If the processor’s reordering of memory requests leads to an execution order that could produce results different from those seen under sequential consistency, the processor will re-execute. The key to this approach is that the processor only needs to ensure that the final result is the same as if all accesses were completed in order, by detecting situations where discrepancies might occur. The advantage of this scheme is that speculative restarts are rarely triggered, only when unsynchronized accesses actually cause a race condition.
Some argue that combining sequential or processor consistency with speculative execution is the preferred coherence model. The reasoning is as follows:
Aggressive implementations of sequential or processor consistency can yield greater advantages than relaxed models.
It requires only minimal additional cost on processors that already support speculative execution.
It allows programmers to reason based on the simpler programming model of sequential or processor consistency.
Inclusion and Its Implementation
All multiprocessors use a multi-level cache hierarchy to reduce the demand on global interconnects and the latency caused by cache misses. If the cache has a multilevel inclusion property (i.e., each level of the cache hierarchy is a subset of the level farther from the processor), then a multi-level structure can be employed. This reduces contention between coherence traffic and processor traffic when snooping and processors must compete for the cache. Many processors with multi-level caches enforce the inclusion property. This restriction is also known as the subset property, because each cache is a subset of the cache below it in the hierarchy.

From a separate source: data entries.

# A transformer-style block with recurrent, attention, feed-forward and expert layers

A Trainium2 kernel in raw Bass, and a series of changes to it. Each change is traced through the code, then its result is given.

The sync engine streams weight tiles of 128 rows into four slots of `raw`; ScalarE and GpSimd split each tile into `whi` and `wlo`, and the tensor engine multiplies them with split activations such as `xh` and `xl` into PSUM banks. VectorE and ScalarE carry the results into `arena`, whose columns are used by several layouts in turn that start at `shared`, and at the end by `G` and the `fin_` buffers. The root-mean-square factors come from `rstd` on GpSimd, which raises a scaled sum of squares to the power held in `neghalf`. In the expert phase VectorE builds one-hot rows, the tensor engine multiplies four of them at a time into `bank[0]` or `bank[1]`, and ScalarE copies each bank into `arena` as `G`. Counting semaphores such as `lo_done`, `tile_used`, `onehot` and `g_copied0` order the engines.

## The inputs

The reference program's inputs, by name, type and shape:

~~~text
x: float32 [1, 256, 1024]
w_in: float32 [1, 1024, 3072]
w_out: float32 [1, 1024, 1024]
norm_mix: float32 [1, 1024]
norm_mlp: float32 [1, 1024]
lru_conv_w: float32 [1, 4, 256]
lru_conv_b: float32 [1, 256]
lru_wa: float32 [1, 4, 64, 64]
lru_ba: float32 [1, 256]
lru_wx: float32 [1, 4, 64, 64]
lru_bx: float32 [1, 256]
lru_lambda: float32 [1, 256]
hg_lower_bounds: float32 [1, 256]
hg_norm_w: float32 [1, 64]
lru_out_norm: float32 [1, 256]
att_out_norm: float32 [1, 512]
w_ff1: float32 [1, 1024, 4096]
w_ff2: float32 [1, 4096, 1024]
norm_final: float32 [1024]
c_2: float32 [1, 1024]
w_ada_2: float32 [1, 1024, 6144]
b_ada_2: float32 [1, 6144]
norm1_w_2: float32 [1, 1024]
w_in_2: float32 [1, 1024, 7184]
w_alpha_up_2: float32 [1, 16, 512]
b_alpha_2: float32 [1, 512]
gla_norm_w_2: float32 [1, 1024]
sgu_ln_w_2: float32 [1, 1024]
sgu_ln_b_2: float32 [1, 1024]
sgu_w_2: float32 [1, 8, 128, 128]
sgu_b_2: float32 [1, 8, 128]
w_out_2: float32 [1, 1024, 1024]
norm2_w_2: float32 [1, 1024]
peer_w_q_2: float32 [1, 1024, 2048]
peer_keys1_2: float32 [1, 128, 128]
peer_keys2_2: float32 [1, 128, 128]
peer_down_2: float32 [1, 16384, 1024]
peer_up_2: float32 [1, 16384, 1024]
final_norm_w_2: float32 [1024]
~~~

Consider a two-level example: any miss in L1 either hits in L2 or causes a miss in L2, resulting in data being brought into both L1 and L2. Similarly, any invalidation that hits in L2 must be sent to L1. The question is: what happens when the block sizes of L1 and L2 differ?
Choosing different block sizes is quite reasonable, as L2 is much larger and its latency accounts for a larger portion of the miss penalty, so using a larger block size—one block in L2 represents multiple blocks in L1, and a miss in L2 results in the replacement of data equivalent to multiple L1 blocks. For example, if the block size of L2 is four times that of L1, a miss in L2 will replace data equivalent to four L1 blocks.
To maintain inclusion under varying block sizes, when a replacement operation occurs at a lower level, we must probe the higher levels of the hierarchy to ensure that the replaced data is invalid in the higher-level caches; different associativity settings introduce challenges.